• TASK GOAL:
Give back only the lines in the records below from the one with "pattern=[[-1, P]], channel_multiplier=1).then_inc(consts, 1)" to the one with "dve.memset(as_f32(q_ops[X0:P, :, :, PASS", both inclusive, word for word.

(Collected data entries)
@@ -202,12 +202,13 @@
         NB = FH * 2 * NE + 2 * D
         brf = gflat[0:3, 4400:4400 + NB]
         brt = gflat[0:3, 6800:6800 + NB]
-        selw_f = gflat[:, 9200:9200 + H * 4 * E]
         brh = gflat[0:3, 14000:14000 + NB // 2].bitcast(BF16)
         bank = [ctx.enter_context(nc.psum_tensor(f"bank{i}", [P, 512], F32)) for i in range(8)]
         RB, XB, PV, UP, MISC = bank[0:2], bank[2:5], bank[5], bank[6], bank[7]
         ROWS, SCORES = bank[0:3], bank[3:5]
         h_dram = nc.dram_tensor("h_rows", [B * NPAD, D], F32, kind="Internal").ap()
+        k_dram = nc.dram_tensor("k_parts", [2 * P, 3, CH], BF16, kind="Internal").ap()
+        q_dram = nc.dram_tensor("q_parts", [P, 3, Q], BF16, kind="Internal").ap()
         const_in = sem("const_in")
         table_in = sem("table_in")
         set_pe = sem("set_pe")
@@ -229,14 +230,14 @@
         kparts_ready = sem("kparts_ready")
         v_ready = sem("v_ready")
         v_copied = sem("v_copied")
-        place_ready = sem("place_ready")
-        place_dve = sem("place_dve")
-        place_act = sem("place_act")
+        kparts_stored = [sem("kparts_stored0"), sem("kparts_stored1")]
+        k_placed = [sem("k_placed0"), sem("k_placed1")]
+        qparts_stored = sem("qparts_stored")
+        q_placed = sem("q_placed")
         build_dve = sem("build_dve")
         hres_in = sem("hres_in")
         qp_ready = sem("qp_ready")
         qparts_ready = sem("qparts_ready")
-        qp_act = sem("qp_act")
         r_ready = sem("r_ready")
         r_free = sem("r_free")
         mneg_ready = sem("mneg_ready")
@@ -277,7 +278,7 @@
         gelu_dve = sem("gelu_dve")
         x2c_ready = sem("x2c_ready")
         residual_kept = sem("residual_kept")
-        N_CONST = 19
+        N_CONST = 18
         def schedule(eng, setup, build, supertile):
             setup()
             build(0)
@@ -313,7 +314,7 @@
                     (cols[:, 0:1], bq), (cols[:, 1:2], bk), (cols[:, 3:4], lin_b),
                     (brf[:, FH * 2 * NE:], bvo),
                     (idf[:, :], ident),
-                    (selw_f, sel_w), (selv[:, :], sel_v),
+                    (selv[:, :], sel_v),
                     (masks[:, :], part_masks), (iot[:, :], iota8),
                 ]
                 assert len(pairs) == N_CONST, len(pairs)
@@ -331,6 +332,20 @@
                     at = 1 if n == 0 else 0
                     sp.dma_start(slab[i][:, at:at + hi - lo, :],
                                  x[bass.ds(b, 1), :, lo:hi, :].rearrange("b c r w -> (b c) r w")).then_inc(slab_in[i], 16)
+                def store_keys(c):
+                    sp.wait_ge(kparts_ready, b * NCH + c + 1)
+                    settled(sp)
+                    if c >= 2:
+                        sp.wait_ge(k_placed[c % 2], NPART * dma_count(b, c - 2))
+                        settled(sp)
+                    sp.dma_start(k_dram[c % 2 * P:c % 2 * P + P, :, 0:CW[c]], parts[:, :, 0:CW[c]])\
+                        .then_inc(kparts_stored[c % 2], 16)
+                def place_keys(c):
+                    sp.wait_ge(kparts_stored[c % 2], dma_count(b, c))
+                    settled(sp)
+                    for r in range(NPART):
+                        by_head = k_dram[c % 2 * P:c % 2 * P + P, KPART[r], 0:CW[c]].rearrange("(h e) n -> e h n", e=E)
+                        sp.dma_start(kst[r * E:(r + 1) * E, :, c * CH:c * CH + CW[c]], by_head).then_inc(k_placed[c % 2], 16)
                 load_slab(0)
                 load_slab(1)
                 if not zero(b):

* * *

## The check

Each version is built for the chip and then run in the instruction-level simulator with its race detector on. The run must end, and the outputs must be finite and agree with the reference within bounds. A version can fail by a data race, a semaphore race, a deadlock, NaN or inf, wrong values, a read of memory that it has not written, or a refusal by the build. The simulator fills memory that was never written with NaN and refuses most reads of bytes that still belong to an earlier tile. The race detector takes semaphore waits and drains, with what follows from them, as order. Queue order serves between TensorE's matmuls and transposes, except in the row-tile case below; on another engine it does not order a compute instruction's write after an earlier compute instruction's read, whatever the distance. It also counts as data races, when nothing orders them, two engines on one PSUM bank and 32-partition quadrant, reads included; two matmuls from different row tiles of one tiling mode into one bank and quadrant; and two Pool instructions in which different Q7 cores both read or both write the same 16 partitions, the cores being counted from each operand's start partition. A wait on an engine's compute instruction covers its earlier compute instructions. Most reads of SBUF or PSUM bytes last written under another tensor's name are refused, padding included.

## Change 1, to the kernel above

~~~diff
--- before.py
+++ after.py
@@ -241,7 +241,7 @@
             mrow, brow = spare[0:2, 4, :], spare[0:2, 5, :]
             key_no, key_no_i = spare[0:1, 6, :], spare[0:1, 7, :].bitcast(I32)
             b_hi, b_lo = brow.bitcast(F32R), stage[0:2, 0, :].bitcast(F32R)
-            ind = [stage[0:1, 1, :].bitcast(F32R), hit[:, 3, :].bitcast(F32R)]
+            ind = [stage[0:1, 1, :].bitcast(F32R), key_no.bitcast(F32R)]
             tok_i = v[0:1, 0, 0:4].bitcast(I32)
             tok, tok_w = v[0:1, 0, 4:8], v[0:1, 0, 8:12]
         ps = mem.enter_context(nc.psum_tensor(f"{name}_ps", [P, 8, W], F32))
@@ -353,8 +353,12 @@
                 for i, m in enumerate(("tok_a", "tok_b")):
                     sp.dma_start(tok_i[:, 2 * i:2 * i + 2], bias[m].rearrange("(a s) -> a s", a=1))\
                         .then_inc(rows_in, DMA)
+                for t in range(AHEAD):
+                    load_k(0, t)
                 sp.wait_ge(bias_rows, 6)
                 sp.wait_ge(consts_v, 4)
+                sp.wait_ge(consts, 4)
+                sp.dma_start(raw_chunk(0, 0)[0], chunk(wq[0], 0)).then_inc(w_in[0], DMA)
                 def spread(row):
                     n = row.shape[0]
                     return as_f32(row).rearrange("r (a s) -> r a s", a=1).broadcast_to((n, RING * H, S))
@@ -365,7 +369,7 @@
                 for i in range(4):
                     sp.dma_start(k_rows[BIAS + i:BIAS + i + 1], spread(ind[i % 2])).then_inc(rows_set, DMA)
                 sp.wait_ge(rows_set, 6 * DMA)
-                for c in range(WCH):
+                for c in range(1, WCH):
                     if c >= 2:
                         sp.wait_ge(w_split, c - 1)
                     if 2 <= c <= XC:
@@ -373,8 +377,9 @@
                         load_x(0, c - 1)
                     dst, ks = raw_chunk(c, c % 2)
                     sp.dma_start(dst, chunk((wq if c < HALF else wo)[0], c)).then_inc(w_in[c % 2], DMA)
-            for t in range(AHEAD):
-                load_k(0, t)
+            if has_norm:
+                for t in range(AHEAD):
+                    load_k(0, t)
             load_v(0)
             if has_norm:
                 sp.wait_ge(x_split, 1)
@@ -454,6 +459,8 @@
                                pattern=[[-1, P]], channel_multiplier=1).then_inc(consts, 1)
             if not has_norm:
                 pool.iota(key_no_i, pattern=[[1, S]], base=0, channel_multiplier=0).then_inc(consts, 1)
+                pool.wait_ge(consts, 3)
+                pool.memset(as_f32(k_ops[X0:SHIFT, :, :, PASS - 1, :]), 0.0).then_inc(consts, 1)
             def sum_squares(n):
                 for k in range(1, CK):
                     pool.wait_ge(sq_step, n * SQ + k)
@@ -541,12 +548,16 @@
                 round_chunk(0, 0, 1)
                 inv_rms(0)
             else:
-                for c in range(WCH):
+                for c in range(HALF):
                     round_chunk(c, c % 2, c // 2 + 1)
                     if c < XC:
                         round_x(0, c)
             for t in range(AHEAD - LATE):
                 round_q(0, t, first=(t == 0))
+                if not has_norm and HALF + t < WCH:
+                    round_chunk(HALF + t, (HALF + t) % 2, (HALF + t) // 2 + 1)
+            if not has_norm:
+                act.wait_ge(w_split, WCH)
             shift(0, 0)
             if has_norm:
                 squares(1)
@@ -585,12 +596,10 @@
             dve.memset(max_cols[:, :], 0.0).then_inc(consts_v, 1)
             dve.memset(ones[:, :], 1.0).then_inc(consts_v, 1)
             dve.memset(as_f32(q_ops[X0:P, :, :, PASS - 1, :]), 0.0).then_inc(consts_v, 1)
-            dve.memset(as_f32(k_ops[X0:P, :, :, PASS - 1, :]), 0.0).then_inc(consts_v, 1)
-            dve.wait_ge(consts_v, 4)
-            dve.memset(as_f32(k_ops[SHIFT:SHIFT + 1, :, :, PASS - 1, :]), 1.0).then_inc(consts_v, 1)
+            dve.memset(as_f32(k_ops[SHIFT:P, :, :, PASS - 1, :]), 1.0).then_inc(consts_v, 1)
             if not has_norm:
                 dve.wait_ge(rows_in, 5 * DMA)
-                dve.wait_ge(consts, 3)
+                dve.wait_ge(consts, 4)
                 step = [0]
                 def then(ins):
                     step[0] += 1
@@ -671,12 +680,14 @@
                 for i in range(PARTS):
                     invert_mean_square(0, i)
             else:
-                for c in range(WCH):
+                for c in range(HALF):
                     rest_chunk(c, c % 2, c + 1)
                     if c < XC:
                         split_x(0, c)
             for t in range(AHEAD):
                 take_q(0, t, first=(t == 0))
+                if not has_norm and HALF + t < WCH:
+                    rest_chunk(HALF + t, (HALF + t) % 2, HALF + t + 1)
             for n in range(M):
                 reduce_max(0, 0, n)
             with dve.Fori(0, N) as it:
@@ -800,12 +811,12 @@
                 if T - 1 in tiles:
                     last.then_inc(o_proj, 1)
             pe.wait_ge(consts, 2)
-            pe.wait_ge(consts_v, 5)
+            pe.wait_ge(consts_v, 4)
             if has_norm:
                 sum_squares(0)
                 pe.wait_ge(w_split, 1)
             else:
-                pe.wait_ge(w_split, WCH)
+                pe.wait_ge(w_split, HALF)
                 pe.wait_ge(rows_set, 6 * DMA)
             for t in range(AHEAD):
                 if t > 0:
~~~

• EXERCISE RESPONSE:
                                pattern=[[-1, P]], channel_multiplier=1).then_inc(consts, 1)
             if not has_norm:
                 pool.iota(key_no_i, pattern=[[1, S]], base=0, channel_multiplier=0).then_inc(consts, 1)
+                pool.wait_ge(consts, 3)
+                pool.memset(as_f32(k_ops[X0:SHIFT, :, :, PASS - 1, :]), 0.0).then_inc(consts, 1)
             def sum_squares(n):
                 for k in range(1, CK):
                     pool.wait_ge(sq_step, n * SQ + k)
@@ -541,12 +548,16 @@
                 round_chunk(0, 0, 1)
                 inv_rms(0)
             else:
-                for c in range(WCH):
+                for c in range(HALF):
                     round_chunk(c, c % 2, c // 2 + 1)
                     if c < XC:
                         round_x(0, c)
             for t in range(AHEAD - LATE):
                 round_q(0, t, first=(t == 0))
+                if not has_norm and HALF + t < WCH:
+                    round_chunk(HALF + t, (HALF + t) % 2, (HALF + t) // 2 + 1)
+            if not has_norm:
+                act.wait_ge(w_split, WCH)
             shift(0, 0)
             if has_norm:
                 squares(1)
@@ -585,12 +596,10 @@
             dve.memset(max_cols[:, :], 0.0).then_inc(consts_v, 1)
             dve.memset(ones[:, :], 1.0).then_inc(consts_v, 1)
             dve.memset(as_f32(q_ops[X0:P, :, :, PASS - 1, :]), 0.0).then_inc(consts_v, 1)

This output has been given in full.